I didn't write them down here but there are 55 subset combinations for n = 11 and 89 subset combinations for n = 12.

I need to write a Visual Basic code listing all possible subset groups for n. I have been thinking on the solution for days but it seems that the solution of the problem is beyond my capacity. The number of required nested loops increases with n and I could not figure out how to program the nested loops with increasing number.

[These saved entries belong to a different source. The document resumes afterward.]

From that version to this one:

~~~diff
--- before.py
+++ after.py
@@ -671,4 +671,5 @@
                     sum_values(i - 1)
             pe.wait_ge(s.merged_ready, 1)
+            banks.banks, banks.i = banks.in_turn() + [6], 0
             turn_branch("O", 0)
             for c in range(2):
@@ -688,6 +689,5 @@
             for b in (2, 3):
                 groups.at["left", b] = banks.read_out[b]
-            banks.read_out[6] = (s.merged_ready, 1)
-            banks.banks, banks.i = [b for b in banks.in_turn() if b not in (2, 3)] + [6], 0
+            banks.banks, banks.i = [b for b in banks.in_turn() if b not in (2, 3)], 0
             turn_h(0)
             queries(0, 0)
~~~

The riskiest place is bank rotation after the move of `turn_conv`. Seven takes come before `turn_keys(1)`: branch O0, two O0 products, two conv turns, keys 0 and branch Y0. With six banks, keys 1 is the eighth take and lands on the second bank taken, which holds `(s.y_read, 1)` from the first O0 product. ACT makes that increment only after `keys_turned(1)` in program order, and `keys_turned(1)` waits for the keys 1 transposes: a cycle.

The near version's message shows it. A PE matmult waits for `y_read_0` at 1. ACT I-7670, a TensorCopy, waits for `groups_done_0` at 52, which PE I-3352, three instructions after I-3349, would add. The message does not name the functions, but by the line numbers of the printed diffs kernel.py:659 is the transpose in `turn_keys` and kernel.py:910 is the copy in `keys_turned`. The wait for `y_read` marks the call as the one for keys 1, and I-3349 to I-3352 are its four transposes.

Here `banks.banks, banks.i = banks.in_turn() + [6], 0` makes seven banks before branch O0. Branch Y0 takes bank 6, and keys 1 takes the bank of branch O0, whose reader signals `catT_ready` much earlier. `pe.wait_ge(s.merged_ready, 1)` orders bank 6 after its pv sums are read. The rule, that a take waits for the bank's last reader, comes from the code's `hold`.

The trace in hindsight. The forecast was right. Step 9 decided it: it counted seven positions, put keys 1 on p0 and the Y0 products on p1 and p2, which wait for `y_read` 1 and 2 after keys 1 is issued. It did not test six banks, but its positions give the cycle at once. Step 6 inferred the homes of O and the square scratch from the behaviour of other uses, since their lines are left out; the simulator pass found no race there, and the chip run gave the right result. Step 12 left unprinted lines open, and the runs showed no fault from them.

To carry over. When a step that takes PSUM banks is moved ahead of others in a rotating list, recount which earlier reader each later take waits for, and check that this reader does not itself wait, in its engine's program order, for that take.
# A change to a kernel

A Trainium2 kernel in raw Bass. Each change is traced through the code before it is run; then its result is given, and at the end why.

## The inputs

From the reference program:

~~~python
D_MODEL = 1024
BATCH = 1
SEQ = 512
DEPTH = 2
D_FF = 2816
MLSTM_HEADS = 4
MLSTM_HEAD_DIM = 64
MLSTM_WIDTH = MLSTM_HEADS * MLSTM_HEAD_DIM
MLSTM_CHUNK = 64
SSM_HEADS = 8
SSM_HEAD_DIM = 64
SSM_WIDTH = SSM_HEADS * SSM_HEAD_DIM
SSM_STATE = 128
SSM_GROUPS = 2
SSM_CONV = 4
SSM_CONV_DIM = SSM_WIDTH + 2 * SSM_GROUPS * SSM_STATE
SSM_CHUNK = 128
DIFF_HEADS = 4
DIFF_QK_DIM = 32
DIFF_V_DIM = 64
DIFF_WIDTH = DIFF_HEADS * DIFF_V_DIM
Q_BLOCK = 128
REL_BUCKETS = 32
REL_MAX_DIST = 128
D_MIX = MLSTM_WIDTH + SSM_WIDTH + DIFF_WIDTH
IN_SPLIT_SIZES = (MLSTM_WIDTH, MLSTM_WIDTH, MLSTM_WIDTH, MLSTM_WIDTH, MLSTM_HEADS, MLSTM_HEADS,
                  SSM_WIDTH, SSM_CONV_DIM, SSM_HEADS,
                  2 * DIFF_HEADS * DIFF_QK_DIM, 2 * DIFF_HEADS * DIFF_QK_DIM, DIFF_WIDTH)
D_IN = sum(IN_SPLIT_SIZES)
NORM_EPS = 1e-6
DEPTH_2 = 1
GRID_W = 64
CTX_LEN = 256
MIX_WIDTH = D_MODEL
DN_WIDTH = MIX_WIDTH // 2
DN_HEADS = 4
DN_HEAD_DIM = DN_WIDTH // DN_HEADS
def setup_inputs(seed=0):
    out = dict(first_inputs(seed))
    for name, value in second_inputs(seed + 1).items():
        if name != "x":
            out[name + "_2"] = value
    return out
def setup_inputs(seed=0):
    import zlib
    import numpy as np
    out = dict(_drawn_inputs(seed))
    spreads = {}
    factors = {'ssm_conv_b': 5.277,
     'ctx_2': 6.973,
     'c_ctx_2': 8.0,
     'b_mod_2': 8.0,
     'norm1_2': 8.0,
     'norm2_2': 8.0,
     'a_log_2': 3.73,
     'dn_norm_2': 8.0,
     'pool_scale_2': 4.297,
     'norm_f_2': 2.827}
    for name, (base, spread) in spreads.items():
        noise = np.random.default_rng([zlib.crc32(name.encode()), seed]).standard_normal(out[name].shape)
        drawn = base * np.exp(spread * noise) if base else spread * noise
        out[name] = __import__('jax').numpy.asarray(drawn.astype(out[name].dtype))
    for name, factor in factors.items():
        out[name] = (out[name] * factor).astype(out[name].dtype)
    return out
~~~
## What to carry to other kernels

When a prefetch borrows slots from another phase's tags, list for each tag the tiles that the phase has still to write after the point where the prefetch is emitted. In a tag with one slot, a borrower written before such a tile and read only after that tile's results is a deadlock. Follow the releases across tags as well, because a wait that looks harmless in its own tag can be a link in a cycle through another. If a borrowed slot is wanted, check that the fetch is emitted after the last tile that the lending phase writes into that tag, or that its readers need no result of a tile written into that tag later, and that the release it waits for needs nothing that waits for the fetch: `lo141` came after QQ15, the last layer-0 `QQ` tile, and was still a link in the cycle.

Any help will be greatly appreciated.

After some research, I found out this is the problem of "compositions of n with all parts >1" and the total number of possible compositions are Fibonacci numbers (Fn-1 for n).

Solution

  • We already know the answer for these cases (as you wrote in your examples):

    1. n=2
    2. n=3
    3. n=4

    For n=5:

    • You can partition from 2: 1 2 - 3 4 5. This is like dividing the 5 member set into two sets, first one n=2, and second one n=3. We can now continue dividing each half, but we already know the solutions when n=2 and n=3!
    • You can partition from 3: 1 2 3 - 4 5. This is like dividing the 5 member set into two sets, first one n=3, and second one n=2. We can now continue dividing each half, but we already know the solution when n=2 and n=3!

    For n=6:

    • You can partition into two sets from 2: 1 2 - 3 4 5 6. This is like dividing the 6 member set into two sets, first one n=2, and second one n=4. We can now continue dividing each half, but we already know the solution when n=2. Solve the second half by assuming n=4!
    • You can partition into two sets from 3: 1 2 3 - 4 5 6. This is like dividing the 6 member set into two sets, first one n=3, and second one n=3, We can now continue dividing each half, but we already know the solution when n=3 and n=3!
    • You can partition into two sets from 3: 1 2 3 4 - 5 6. This is like dividing the 6 member set into two sets, first one n=4, and second one n=2, We can now continue dividing each half. Solve the first half by setting n=4. For the second half, we already know the solution when n=2!

    This is a simple recursion relationship. The general case:

    Partition (S): (where |S|>4)
- For i from 2 to |S|-2, partition the given set into two halves: s1 and s2 from i (s1={1,...,i}, s2={i+1,...,n}), and print the two subsets as a solution.
- Recursively continue for each half by calling Partition(s1) and Partition(s2)

    ---

    Another perhaps harder solution is to assume we are dividing the numbers 1 to n into n sections, where the length of each section can be either 0, 2, or a number greater than 2. In other words let xi be the length of each section:

    x1 + x2 + ... xn = n, where the range of xi is: {0} + [2,n]

    This is a system of linear non-equalities can can be solved by methods described here.